Вдоль шоссе потянулся смешанный лес – молодые березки, осины, черные на их фоне ели. На этом участке дороги водители старались не останавливаться. Место пользовалось худой славой. Говорят, когда-то, столетия три назад, погибла на болотах молодая монашенка. Она-де сбежала из монастыря, которых в округе было несколько, и не сумела перейти топь, утонула. С тех пор ее неприкаянная душа не знает покоя, бродит, ищет того, по чьей вине прервалась юная жизнь, чтобы жестоко покарать злодея. Она появляется на обочине, голосует, садится в автомобиль, и этот автомобиль бесследно исчезает. Естественно, вместе с водителем. Автобусы с пассажирами, правда, пока не пропадали, но среди шоферской братии прочно укоренилось правило: проезжать проклятое место как можно скорее.
Стояло раннее утро. Над кромкой леса небо порозовело. Понизу стелился туман, видимость оставляла желать лучшего, а водитель автобуса клевал носом. Встряхивая головой, он пытался взбодриться… И едва не проехал остановку у деревни Шубинка.
– Эй! – закричали в салоне горластые бабы. – Очумел, что ли? Зенки-то протри!
Злой нынче народ пошел, никакого уважения к шоферу. «Вот возьму и не открою двери, – оскорбившись, подумал он. – Будете знать, как нужно разговаривать с человеком!»
Выругался, но двери все же открыл. Трое пассажирок вышли, сердито оглядываясь, и зашагали к повороту в деревню. Вместо них вошли старик и девушка. Сонный водитель, провожая взглядом сварливых баб, не сразу обратил внимание на новеньких.
Старик с седыми космами и жидкой бороденкой смахивал на попа-расстригу: длиннополый плащ, подпоясанный толстой веревкой, сапоги, на плече рюкзак. А девица… заставила шофера проснуться. Одетая во все черное – свитер, безрукавка, брюки, плотно повязанный на лоб платок, – она сидела, смиренно опустив глаза и сложив на коленях руки. Чисто монашка!
«Неужто та самая? – вспыхнуло в голове. – Не может быть! Монашки в брюках не ходят. Грех это!»
Дремота куда-то делась. Шофер не столько вел автобус, сколько наблюдал в зеркало заднего вида за «монашкой». Поп-расстрига прислонился головой к стеклу и закрыл глаза.

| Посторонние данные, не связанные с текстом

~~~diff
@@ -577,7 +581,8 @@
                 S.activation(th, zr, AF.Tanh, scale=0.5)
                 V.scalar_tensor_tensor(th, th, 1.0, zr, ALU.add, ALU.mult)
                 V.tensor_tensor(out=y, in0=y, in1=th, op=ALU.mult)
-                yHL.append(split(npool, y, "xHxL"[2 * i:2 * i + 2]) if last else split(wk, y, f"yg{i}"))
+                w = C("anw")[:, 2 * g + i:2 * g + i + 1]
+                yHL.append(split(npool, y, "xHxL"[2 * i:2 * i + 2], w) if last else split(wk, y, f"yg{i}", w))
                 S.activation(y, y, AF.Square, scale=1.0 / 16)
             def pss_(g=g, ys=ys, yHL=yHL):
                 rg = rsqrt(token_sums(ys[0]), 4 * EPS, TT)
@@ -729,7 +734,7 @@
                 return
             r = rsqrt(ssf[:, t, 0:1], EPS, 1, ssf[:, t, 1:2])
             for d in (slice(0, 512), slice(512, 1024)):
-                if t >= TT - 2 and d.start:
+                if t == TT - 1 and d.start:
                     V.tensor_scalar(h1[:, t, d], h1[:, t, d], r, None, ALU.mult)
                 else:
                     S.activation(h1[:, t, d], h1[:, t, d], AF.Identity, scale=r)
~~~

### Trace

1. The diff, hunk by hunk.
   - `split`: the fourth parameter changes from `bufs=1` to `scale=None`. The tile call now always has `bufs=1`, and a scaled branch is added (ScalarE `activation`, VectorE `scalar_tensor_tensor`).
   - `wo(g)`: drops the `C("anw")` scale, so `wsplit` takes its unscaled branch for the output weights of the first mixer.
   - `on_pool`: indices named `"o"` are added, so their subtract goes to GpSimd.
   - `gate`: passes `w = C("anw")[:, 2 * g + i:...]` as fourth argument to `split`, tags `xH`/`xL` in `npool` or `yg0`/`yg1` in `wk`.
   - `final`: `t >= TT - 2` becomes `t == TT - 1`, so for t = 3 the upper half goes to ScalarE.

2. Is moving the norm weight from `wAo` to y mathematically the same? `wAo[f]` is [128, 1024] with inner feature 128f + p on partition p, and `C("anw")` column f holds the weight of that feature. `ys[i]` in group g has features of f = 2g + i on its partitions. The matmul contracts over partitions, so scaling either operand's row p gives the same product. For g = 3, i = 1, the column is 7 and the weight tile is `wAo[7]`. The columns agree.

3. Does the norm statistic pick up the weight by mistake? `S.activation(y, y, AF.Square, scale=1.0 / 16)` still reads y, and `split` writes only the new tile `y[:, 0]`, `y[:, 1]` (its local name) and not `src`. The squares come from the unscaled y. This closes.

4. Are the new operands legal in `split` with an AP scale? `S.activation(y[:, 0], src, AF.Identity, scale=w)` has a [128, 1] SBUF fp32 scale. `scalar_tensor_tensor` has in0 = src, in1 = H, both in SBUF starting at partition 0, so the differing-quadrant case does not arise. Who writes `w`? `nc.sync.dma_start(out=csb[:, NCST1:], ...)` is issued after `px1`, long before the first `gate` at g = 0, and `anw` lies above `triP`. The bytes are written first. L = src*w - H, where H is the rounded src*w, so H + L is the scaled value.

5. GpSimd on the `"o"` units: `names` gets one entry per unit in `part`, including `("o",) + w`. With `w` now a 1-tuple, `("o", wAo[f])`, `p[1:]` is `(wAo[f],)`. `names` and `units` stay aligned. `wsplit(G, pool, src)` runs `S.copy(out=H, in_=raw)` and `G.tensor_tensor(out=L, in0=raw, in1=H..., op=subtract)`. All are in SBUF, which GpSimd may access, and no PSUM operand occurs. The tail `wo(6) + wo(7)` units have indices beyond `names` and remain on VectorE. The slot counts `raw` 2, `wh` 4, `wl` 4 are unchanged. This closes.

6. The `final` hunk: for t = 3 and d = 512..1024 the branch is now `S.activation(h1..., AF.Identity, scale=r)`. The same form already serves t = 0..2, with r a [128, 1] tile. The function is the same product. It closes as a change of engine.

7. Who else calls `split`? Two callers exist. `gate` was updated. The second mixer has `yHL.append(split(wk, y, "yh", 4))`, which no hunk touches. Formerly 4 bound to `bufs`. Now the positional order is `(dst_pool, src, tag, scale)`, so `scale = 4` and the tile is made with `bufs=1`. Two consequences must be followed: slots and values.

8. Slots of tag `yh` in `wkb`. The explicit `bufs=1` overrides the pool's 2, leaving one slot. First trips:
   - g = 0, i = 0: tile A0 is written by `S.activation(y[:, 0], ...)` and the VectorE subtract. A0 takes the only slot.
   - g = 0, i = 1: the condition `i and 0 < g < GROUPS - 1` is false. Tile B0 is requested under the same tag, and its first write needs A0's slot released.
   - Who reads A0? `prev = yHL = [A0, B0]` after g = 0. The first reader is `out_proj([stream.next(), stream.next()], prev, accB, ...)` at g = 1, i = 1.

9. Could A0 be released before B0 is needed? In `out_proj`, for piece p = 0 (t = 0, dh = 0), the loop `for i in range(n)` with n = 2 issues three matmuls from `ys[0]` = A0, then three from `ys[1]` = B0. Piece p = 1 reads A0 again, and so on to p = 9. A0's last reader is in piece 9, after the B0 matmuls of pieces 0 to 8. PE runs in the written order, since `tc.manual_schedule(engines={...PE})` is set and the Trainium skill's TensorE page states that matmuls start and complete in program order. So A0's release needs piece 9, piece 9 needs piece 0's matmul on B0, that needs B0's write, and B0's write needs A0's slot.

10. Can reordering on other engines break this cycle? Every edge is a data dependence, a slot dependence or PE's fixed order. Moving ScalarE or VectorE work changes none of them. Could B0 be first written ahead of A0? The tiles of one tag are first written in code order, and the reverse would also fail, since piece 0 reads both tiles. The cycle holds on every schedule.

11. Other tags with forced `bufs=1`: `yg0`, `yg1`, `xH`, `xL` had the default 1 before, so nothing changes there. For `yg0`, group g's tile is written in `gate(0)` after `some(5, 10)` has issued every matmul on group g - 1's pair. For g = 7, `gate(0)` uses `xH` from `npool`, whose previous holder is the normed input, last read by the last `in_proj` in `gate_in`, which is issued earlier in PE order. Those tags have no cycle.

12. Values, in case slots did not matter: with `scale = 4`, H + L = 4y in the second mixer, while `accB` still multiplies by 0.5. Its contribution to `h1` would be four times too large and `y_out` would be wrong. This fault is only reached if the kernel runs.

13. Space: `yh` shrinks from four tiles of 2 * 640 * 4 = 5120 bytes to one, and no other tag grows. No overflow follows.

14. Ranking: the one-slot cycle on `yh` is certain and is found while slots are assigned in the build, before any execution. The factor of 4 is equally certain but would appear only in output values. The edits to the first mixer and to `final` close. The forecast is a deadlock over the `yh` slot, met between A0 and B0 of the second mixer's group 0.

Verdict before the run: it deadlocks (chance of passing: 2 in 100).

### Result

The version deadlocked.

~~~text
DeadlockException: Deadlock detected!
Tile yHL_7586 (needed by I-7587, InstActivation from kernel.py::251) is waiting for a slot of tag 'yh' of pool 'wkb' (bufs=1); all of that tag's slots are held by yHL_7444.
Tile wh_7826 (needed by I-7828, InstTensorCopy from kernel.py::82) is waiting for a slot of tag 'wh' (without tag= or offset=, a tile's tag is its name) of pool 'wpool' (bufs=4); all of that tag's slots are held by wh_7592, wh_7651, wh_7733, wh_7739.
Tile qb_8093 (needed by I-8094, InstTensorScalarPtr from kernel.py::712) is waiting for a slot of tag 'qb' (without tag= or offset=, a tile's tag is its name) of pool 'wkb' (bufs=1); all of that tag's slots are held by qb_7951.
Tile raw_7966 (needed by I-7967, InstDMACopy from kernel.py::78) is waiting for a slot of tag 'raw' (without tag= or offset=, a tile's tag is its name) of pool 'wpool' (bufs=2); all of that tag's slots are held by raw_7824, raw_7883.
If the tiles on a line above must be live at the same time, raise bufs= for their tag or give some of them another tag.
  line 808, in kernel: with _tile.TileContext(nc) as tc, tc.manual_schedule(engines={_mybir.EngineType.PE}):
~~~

Они с девушкой ни словом не перемолвились.
«Вместе они путешествуют или порознь? – гадал водитель. – Сели в Шубинке. А где выйдут?»
– Оплачивайте проезд, – объявил он в микрофон.
Расстрига даже не пошевелился, а девушка вдруг встала и подошла к передней двери. За ее спиной болталась матерчатая сумка.
«Для подаяния? – пришло в голову шоферу. – Надеюсь, у нее там не взрывчатка!»
Он насмотрелся фильмов про террористов, и теперь к боязни привидения примешался страх перед насилием. Что, если старик и девица – переодетые бандиты, которые хотят захватить его автобус и взять пассажиров в заложники?
«Монашка» внимательно смотрела в окно, словно старалась не пропустить примету, указывающую, где нужно выходить.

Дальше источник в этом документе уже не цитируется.